━━━━━ Extracted records ━━━━━
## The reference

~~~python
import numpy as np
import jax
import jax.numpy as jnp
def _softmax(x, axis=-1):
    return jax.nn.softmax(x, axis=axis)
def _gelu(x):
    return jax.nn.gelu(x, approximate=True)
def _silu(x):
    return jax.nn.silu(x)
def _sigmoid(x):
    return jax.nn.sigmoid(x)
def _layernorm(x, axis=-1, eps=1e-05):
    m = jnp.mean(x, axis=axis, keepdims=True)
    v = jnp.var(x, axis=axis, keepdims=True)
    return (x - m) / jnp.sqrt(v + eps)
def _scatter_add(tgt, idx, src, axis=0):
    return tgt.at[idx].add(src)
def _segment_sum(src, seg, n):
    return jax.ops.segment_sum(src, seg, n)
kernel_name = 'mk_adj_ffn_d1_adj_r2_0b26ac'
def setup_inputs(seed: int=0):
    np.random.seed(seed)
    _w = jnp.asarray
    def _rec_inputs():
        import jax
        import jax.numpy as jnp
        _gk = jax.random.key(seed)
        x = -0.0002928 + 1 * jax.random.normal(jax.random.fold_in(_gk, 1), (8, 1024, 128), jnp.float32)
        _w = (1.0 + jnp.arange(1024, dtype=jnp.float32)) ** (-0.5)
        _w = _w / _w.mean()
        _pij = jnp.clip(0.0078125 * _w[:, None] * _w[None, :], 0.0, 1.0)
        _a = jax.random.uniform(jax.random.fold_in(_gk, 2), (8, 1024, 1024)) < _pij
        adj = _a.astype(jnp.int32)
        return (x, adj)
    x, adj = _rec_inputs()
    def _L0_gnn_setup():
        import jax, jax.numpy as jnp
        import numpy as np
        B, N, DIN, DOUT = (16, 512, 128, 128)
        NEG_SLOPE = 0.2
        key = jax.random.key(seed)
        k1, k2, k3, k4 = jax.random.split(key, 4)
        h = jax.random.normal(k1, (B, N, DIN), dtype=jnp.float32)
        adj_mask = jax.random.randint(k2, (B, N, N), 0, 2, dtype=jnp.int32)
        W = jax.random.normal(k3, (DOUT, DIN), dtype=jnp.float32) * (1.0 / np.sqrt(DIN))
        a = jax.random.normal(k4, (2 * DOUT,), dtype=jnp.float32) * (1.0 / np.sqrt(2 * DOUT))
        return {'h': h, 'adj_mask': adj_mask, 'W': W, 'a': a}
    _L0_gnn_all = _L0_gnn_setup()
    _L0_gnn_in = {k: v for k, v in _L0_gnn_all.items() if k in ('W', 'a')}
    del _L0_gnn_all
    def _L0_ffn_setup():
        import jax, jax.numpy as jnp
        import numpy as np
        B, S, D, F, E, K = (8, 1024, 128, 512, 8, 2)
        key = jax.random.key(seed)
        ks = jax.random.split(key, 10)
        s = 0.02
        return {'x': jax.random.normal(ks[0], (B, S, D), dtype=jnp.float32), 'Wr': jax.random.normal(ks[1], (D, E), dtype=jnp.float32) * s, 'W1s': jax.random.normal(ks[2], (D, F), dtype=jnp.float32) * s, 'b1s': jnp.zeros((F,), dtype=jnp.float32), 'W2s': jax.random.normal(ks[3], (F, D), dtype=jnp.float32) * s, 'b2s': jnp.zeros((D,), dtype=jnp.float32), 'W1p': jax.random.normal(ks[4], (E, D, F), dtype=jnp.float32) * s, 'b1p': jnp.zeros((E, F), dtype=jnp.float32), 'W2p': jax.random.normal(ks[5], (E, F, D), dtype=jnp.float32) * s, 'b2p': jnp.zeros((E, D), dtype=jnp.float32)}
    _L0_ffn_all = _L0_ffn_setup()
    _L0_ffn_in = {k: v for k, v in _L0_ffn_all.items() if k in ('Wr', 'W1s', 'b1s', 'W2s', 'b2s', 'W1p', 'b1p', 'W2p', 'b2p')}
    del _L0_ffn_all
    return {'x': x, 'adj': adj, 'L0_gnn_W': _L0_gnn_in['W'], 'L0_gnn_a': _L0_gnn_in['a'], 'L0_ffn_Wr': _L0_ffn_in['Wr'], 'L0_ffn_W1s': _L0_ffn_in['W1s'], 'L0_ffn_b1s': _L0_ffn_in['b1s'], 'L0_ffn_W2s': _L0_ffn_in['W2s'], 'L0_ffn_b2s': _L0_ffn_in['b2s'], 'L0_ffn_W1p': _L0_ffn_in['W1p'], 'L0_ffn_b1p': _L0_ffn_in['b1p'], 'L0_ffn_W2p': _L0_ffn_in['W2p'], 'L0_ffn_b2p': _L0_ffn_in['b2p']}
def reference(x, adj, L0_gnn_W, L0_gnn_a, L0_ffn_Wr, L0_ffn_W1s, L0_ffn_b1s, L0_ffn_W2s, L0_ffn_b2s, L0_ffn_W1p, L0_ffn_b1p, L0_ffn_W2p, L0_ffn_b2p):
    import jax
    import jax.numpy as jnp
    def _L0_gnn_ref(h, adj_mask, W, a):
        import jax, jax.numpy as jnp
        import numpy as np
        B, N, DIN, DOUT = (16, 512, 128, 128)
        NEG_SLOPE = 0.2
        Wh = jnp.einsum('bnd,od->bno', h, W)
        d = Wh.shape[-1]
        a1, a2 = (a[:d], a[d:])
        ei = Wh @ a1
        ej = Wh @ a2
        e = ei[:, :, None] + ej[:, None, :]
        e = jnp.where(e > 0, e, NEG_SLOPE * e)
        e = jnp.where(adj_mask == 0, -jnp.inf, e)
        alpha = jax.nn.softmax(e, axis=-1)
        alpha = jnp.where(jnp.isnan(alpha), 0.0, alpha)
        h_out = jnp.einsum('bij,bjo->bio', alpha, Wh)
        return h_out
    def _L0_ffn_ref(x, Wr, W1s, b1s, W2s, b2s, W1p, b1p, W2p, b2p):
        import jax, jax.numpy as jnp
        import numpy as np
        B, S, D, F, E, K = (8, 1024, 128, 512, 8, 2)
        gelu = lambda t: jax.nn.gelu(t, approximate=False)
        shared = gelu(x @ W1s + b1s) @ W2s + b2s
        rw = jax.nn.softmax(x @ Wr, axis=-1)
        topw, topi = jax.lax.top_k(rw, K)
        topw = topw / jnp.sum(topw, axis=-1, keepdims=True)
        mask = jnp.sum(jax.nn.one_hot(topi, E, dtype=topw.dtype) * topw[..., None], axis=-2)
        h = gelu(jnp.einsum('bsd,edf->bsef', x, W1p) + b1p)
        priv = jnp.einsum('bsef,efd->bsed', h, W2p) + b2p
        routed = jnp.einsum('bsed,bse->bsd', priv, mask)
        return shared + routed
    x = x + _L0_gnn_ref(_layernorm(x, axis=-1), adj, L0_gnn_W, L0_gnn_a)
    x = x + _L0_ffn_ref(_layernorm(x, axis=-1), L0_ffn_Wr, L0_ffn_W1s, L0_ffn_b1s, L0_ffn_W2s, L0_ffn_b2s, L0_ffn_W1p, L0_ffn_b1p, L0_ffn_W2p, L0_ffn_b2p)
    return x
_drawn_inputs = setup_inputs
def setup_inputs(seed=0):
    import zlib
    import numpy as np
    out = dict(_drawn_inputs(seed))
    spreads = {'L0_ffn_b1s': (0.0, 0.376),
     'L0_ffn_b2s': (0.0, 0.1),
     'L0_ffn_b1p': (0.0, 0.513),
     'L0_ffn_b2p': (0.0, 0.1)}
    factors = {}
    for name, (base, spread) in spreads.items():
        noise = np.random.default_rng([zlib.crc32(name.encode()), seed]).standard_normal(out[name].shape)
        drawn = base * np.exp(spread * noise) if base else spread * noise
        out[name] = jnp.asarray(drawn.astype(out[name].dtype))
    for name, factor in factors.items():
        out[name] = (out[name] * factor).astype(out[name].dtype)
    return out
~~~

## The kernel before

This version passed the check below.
━━━━━
━━━━━ Extracted records ━━━━━
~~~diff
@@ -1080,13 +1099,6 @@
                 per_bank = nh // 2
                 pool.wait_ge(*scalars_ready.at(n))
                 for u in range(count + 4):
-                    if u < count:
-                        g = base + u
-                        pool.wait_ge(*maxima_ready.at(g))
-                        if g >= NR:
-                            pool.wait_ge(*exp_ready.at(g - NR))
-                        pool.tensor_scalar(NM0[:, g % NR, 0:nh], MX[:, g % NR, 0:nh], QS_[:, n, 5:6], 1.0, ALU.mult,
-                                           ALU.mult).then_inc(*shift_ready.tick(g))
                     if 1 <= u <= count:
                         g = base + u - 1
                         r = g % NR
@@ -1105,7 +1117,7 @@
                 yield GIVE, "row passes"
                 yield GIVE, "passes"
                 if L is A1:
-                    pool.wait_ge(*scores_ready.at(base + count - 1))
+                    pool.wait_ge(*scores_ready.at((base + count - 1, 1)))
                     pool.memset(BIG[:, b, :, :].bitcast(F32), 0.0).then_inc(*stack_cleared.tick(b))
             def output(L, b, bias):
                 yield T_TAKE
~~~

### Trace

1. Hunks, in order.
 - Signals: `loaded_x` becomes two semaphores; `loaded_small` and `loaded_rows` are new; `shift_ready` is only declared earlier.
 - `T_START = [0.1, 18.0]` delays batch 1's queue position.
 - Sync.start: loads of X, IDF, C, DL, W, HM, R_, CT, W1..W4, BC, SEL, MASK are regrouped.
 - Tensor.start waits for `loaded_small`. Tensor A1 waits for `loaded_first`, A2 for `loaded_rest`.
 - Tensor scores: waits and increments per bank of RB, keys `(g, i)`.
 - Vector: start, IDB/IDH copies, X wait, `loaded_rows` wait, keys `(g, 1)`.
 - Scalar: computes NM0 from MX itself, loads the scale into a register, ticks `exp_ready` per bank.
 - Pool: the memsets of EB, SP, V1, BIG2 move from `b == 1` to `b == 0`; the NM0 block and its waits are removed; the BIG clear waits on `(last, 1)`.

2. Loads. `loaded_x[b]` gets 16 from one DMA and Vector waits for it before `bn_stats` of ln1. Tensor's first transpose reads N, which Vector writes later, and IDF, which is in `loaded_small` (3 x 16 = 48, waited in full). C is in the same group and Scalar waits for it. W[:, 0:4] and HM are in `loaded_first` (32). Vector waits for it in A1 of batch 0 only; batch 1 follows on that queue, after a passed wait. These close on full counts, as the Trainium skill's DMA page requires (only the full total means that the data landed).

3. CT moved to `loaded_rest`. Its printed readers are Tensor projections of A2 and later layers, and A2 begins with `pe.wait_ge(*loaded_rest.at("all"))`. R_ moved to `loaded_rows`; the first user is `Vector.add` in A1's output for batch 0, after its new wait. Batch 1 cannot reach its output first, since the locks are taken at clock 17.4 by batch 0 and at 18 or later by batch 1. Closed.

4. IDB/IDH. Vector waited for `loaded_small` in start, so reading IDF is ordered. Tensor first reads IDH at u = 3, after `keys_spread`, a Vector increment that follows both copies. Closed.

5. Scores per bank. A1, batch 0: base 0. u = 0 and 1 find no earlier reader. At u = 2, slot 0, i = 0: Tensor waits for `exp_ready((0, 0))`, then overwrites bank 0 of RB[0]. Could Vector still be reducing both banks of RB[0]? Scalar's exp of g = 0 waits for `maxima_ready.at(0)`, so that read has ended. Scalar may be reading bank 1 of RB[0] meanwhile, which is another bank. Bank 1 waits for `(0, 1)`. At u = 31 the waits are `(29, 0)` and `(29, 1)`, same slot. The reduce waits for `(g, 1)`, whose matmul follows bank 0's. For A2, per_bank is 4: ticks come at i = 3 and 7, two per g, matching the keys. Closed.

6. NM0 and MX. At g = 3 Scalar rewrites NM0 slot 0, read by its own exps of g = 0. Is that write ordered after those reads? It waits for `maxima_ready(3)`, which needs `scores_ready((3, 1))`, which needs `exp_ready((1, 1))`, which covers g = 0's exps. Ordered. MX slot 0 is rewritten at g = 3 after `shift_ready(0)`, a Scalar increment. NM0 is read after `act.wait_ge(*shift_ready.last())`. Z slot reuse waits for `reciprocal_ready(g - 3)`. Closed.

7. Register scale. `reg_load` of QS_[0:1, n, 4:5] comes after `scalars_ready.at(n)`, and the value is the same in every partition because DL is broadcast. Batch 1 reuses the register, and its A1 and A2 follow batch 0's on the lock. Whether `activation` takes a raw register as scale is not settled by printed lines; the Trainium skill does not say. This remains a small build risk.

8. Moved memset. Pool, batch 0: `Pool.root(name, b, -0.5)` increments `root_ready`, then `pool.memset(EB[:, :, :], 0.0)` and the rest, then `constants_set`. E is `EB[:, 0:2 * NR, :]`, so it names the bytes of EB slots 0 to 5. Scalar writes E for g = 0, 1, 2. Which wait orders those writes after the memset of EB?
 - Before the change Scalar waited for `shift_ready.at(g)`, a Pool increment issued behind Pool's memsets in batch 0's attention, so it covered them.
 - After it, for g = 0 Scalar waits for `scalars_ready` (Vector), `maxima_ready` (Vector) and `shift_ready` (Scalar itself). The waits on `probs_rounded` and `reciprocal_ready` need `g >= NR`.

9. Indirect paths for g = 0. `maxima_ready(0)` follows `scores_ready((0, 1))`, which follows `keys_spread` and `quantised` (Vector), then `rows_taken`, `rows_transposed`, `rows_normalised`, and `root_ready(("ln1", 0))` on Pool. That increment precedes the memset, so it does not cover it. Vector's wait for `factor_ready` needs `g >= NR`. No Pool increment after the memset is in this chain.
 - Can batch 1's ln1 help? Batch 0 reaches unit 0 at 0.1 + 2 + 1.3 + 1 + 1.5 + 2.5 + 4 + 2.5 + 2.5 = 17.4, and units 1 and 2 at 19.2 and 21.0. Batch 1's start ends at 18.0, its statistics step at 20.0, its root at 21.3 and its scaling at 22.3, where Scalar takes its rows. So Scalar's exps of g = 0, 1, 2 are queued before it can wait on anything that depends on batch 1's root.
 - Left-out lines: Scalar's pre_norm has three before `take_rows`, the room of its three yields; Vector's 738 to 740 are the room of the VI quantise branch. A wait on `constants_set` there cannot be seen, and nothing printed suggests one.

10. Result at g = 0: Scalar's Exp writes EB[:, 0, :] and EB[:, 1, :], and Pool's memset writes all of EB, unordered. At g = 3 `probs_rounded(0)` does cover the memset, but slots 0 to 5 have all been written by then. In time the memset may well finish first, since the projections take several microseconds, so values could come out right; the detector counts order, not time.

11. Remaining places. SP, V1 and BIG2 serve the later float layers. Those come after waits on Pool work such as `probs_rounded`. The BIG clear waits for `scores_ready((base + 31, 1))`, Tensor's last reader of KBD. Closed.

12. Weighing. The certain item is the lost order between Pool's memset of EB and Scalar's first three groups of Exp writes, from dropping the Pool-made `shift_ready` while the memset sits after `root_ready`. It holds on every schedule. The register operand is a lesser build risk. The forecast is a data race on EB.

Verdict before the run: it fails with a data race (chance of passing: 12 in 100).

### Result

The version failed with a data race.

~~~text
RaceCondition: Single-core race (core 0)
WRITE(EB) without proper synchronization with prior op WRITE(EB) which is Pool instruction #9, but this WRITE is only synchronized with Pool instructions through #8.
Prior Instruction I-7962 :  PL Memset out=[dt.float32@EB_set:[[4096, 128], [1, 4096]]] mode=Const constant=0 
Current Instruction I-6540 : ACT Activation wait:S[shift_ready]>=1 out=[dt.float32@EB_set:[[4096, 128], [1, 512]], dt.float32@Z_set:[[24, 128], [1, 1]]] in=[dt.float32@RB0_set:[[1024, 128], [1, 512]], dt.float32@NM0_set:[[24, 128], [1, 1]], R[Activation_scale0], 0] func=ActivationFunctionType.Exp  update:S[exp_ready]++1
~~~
━━━━━
━━━━━ Extracted records ━━━━━
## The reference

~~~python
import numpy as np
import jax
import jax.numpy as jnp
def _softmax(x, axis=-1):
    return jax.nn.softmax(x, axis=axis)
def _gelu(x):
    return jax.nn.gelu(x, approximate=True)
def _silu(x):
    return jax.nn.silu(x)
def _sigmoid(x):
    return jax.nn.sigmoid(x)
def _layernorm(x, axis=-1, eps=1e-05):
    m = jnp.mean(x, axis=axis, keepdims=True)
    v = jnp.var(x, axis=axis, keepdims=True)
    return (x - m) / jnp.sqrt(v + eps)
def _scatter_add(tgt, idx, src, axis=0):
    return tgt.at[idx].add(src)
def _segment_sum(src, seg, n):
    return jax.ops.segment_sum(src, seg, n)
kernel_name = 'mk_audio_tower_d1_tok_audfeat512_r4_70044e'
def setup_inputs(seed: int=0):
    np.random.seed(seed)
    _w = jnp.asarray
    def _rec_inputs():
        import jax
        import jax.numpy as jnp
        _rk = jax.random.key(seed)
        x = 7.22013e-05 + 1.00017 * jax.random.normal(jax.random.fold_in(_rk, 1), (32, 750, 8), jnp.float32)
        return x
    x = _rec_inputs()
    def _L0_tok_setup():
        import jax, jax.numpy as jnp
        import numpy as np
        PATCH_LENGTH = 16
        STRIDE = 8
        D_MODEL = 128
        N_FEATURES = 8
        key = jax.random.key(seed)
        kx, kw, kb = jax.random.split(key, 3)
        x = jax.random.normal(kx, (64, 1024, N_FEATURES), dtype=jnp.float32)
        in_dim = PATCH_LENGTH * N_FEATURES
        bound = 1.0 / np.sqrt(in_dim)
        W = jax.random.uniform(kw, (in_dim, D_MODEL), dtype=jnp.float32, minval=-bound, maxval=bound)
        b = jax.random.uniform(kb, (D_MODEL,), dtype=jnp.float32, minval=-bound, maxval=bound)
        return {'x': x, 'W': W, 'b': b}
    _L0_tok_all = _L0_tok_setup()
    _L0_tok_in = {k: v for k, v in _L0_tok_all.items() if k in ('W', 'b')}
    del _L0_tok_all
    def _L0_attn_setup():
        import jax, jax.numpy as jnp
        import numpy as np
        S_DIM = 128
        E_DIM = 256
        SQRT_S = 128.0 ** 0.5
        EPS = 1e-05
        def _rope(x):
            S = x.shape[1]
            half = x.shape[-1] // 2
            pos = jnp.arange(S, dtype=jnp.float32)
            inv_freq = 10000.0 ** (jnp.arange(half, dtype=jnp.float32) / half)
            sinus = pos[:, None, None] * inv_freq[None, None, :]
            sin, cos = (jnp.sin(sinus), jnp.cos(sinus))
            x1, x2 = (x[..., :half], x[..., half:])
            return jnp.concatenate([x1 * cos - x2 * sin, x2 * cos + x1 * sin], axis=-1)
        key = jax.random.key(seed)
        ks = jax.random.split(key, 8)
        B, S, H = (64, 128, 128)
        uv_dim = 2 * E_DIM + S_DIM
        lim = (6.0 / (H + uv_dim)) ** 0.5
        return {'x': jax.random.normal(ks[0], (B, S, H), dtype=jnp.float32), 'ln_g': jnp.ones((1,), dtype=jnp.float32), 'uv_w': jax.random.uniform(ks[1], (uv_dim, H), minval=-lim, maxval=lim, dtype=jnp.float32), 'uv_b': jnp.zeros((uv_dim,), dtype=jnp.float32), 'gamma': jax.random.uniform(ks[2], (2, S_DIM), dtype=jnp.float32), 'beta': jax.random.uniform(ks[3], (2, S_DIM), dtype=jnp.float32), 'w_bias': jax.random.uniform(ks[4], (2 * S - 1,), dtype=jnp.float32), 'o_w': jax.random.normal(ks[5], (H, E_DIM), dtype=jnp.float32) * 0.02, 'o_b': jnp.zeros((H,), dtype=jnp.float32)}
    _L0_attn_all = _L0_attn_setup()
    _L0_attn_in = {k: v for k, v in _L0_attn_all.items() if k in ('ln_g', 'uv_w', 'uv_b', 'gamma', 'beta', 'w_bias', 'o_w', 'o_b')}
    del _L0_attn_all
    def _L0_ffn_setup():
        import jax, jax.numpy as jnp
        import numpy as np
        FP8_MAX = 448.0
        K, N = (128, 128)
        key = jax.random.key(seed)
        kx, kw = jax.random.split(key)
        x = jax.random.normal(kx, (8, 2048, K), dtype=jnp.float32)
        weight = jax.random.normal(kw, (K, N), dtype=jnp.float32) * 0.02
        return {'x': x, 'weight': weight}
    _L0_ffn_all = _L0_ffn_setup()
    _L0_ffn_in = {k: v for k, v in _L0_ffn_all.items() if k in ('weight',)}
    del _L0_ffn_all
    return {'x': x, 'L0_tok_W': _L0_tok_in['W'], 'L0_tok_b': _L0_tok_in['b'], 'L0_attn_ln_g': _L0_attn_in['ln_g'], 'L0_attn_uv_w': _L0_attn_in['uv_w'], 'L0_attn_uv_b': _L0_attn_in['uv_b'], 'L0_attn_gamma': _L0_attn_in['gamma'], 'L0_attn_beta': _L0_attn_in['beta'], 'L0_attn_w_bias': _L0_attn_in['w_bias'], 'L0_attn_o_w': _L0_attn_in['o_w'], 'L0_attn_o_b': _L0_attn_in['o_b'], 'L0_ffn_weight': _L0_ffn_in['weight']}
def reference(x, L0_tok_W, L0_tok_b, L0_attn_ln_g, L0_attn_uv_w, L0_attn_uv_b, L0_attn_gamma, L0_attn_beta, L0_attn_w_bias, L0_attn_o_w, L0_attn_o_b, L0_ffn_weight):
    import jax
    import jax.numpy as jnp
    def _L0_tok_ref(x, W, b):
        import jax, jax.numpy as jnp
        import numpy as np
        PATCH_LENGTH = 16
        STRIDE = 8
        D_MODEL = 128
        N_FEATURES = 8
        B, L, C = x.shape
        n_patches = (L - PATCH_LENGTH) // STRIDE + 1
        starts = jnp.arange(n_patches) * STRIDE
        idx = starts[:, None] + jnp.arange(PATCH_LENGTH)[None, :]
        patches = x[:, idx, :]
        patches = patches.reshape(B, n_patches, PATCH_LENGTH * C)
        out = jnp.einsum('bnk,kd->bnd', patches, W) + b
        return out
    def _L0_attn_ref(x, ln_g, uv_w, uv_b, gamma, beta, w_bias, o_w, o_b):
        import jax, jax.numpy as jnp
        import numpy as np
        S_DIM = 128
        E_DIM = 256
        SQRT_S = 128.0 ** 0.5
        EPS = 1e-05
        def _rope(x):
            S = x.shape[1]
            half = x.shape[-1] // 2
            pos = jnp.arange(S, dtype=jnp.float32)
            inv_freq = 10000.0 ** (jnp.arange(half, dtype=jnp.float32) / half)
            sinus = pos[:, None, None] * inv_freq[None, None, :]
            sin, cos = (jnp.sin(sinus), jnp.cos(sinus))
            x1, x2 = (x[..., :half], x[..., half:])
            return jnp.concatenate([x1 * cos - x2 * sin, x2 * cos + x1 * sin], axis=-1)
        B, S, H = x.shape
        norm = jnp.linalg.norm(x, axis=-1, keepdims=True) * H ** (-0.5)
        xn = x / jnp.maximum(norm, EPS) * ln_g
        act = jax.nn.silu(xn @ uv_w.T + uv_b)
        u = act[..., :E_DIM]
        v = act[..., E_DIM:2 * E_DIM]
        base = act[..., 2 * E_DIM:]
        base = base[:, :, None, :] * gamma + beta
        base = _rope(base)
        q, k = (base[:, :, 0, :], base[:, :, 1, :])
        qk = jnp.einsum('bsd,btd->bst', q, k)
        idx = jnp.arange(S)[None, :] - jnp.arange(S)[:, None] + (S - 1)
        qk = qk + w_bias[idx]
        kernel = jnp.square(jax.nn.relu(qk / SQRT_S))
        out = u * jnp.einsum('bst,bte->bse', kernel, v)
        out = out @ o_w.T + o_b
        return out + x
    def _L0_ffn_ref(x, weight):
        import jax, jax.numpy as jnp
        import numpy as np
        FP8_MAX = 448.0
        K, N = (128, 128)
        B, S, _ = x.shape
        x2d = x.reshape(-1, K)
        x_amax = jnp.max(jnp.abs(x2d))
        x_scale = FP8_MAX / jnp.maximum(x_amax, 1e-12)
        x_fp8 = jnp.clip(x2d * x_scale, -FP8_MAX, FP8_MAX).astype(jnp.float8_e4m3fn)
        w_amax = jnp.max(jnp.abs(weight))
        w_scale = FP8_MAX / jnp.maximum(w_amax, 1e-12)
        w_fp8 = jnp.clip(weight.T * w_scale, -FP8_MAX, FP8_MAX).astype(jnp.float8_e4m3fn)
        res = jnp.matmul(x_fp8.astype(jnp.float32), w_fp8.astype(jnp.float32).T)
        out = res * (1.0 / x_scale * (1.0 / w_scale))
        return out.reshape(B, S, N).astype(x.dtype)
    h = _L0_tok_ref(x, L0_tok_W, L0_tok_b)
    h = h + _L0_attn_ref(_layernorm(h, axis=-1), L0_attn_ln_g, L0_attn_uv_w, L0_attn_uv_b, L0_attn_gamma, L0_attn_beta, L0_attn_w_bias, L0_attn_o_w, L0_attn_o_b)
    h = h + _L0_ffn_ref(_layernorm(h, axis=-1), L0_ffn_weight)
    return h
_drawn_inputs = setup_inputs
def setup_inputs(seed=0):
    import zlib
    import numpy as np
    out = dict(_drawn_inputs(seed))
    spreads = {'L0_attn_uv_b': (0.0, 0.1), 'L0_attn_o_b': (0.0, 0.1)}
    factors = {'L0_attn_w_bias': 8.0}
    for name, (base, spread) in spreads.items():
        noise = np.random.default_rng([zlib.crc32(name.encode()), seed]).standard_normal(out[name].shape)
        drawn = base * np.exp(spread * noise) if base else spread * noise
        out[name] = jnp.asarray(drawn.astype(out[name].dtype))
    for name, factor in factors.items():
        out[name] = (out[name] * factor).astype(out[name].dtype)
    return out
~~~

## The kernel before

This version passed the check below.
━━━━━
## Your instructions
The answer should consist of every line from the listing above that includes the word "copies".

## Exercise solution
 - Vector: start, IDB/IDH copies, X wait, `loaded_rows` wait, keys `(g, 1)`.
4. IDB/IDH. Vector waited for `loaded_small` in start, so reading IDF is ordered. Tensor first reads IDH at u = 3, after `keys_spread`, a Vector increment that follows both copies. Closed.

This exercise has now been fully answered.